What to do:
I need the lines below from the one with "- sync: seven" down to the one with "- gpsimd: accumulates" reproduced exactly, both ends included, and nothing else.

Data to examine:
+===+

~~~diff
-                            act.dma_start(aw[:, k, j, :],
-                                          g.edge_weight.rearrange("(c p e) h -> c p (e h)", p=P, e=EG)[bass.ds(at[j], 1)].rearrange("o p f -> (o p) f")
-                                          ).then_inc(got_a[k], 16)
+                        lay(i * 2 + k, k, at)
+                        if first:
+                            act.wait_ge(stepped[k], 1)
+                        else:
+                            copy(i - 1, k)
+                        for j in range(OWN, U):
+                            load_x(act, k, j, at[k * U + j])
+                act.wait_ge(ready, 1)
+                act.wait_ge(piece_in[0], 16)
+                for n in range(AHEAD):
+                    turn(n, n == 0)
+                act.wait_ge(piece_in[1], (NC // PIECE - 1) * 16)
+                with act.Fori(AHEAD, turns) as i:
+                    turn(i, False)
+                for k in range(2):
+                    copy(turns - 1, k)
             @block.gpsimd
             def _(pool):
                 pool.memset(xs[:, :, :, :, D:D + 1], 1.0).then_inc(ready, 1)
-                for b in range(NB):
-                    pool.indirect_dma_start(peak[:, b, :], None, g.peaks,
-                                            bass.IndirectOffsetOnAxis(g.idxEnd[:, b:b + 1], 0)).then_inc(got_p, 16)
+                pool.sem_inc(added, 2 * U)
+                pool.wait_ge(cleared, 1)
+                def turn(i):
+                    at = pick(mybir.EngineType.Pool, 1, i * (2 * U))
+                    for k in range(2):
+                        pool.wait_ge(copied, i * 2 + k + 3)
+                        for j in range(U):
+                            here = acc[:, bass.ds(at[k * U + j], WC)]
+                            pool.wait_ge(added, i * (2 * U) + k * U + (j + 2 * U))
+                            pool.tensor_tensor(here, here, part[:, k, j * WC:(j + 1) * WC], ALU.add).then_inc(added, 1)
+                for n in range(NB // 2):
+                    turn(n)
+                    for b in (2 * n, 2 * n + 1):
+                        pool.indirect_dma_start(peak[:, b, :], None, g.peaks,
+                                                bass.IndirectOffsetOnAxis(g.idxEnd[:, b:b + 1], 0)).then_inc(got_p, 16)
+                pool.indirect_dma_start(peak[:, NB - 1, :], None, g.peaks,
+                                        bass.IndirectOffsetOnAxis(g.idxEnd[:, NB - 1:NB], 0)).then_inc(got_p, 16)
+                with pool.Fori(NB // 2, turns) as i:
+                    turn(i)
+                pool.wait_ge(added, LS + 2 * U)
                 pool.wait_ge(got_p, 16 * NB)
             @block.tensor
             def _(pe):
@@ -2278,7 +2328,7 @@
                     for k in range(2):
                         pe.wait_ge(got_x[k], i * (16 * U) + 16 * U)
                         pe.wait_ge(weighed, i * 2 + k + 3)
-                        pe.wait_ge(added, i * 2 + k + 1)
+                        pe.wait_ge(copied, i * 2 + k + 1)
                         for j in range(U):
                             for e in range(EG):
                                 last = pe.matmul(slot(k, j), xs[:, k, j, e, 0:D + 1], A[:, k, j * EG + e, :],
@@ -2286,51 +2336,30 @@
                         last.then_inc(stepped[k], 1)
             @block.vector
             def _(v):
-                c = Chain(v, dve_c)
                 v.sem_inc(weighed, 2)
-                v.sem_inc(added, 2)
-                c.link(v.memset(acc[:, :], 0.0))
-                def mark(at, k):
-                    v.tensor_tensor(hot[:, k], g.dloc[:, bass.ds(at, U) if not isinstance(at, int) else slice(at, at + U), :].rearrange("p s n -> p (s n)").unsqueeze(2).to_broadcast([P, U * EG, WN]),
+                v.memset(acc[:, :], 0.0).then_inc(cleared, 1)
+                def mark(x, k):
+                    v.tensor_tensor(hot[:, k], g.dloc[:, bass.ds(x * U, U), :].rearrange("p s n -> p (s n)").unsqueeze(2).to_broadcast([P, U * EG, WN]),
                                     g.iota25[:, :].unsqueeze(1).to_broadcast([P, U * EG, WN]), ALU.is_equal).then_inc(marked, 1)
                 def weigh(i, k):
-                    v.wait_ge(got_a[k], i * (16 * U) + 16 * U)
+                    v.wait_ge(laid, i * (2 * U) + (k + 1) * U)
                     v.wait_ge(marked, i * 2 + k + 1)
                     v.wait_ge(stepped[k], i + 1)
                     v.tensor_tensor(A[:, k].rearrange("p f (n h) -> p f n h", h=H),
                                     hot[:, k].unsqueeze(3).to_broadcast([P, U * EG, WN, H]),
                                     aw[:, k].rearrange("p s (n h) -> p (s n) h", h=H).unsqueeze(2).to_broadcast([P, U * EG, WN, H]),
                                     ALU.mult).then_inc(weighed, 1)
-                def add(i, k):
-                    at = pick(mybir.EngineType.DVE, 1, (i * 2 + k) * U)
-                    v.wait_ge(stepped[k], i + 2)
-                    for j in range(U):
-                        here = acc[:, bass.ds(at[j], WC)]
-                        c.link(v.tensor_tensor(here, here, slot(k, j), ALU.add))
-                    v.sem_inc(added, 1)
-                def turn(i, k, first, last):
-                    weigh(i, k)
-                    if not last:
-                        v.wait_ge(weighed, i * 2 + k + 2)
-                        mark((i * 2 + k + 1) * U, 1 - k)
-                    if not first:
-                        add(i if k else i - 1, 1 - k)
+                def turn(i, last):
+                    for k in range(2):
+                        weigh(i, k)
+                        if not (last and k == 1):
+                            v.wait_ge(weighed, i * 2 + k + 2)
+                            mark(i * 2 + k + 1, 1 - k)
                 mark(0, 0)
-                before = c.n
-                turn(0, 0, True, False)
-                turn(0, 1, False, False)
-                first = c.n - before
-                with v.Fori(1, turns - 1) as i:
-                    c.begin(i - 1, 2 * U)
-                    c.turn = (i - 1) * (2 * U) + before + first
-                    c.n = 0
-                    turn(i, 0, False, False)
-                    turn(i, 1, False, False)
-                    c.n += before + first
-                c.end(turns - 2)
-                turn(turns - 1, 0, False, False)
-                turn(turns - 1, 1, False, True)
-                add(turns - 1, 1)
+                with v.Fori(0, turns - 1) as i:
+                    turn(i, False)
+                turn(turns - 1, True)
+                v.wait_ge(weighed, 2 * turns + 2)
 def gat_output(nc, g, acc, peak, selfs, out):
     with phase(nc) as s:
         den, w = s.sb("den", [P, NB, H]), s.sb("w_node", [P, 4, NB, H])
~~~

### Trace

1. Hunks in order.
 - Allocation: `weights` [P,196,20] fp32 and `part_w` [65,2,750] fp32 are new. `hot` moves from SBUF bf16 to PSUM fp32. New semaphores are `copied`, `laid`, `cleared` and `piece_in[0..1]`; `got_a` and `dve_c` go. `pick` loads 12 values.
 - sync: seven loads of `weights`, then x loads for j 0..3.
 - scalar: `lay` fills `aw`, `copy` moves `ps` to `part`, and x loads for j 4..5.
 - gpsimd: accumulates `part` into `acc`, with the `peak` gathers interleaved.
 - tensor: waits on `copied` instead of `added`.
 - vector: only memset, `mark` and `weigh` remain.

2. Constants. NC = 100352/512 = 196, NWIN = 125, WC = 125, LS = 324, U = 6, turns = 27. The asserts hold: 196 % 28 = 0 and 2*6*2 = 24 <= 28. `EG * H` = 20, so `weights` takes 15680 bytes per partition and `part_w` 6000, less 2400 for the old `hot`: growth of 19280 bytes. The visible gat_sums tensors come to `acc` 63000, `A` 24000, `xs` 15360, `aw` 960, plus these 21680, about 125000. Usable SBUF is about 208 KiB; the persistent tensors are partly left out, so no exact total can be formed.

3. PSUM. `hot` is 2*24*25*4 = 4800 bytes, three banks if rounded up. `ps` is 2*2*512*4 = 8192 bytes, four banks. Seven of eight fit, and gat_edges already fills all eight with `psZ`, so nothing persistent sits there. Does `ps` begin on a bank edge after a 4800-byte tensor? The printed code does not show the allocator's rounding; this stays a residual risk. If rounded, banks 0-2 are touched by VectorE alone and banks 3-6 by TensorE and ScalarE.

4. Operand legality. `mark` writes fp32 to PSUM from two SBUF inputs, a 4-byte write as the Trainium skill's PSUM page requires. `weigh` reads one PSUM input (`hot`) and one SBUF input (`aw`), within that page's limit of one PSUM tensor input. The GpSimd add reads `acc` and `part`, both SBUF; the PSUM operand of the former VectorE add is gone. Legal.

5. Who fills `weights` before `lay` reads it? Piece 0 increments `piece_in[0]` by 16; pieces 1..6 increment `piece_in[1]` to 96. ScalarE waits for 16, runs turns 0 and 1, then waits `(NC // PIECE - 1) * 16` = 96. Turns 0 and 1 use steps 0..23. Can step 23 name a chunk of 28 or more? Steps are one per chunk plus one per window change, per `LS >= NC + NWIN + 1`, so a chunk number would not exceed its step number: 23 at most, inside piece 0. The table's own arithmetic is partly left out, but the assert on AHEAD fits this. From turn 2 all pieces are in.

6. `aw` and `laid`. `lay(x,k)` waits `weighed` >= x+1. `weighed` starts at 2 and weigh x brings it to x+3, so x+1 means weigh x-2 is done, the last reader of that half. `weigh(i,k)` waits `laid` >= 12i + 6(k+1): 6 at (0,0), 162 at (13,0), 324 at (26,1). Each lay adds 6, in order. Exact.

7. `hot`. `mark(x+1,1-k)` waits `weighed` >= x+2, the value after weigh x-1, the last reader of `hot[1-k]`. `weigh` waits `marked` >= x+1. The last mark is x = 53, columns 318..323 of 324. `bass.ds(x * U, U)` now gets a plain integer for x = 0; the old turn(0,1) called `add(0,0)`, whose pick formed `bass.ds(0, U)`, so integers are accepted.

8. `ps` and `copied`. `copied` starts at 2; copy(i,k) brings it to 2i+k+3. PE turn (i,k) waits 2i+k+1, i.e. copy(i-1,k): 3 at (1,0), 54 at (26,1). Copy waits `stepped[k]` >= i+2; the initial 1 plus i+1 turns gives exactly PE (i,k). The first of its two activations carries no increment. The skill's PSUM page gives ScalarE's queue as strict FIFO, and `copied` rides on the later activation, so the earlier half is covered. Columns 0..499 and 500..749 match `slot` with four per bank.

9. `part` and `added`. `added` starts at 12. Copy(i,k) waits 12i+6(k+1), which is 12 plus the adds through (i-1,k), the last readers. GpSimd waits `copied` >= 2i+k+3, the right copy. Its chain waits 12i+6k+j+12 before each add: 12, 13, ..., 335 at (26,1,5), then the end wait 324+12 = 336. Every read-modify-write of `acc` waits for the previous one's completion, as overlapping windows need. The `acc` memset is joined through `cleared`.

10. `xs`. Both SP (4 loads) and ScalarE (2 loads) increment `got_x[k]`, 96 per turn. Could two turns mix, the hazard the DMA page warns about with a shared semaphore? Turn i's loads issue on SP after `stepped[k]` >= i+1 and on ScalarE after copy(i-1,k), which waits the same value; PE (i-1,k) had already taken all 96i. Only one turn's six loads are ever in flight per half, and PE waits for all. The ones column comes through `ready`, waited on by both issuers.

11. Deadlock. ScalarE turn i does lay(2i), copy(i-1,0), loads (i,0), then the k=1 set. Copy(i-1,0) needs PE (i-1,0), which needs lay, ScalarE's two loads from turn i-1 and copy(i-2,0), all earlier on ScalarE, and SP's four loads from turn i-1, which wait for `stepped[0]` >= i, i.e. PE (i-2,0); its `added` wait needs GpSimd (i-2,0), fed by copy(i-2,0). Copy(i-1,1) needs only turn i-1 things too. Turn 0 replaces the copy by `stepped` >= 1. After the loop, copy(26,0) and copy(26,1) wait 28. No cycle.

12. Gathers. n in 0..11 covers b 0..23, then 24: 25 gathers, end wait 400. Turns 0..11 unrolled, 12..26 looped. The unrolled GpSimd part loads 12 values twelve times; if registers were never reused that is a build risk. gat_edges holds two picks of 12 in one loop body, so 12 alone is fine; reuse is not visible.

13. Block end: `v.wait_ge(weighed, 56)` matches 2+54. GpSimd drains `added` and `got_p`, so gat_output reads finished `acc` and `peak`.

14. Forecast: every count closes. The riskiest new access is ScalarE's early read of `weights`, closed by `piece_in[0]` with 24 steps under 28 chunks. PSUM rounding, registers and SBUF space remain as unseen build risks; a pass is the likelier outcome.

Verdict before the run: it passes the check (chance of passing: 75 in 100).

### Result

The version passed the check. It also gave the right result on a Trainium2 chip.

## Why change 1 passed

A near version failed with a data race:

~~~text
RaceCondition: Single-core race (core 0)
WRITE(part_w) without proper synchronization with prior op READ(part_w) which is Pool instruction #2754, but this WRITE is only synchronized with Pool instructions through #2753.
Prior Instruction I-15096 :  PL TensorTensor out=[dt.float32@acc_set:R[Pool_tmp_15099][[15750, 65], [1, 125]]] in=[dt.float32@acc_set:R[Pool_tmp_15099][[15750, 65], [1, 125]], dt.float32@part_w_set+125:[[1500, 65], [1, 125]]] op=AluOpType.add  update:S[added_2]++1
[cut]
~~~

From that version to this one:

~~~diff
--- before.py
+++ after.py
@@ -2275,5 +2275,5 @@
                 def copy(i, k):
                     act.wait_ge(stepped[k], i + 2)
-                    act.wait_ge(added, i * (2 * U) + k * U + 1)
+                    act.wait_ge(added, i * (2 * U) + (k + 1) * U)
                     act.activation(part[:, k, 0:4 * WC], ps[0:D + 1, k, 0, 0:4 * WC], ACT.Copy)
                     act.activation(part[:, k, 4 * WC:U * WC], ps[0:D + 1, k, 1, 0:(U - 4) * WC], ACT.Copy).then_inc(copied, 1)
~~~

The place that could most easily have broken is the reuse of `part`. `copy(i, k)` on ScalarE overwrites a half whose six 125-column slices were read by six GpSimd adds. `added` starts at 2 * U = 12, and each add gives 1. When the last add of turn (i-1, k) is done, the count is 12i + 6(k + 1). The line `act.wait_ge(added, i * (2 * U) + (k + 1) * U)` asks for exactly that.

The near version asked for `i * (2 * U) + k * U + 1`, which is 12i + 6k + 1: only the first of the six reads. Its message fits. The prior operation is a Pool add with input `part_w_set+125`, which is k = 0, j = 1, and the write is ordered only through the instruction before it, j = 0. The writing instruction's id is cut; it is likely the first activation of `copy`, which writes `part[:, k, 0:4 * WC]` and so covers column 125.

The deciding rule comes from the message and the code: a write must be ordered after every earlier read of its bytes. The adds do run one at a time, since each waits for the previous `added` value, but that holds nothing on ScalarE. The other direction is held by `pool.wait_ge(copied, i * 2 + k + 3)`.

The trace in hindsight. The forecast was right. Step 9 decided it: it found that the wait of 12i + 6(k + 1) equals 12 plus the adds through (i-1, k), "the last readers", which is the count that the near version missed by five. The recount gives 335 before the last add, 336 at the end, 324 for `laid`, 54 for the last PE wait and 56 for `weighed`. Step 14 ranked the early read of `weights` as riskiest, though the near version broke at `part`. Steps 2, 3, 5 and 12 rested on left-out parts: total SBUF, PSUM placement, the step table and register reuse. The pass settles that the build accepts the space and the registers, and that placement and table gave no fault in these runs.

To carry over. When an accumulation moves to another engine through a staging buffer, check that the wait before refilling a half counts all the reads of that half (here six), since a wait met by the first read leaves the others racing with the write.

+===+

Written reply:
 - sync: seven loads of `weights`, then x loads for j 0..3.
 - scalar: `lay` fills `aw`, `copy` moves `ps` to `part`, and x loads for j 4..5.
 - gpsimd: accumulates `part` into `acc`, with the `peak` gathers interleaved.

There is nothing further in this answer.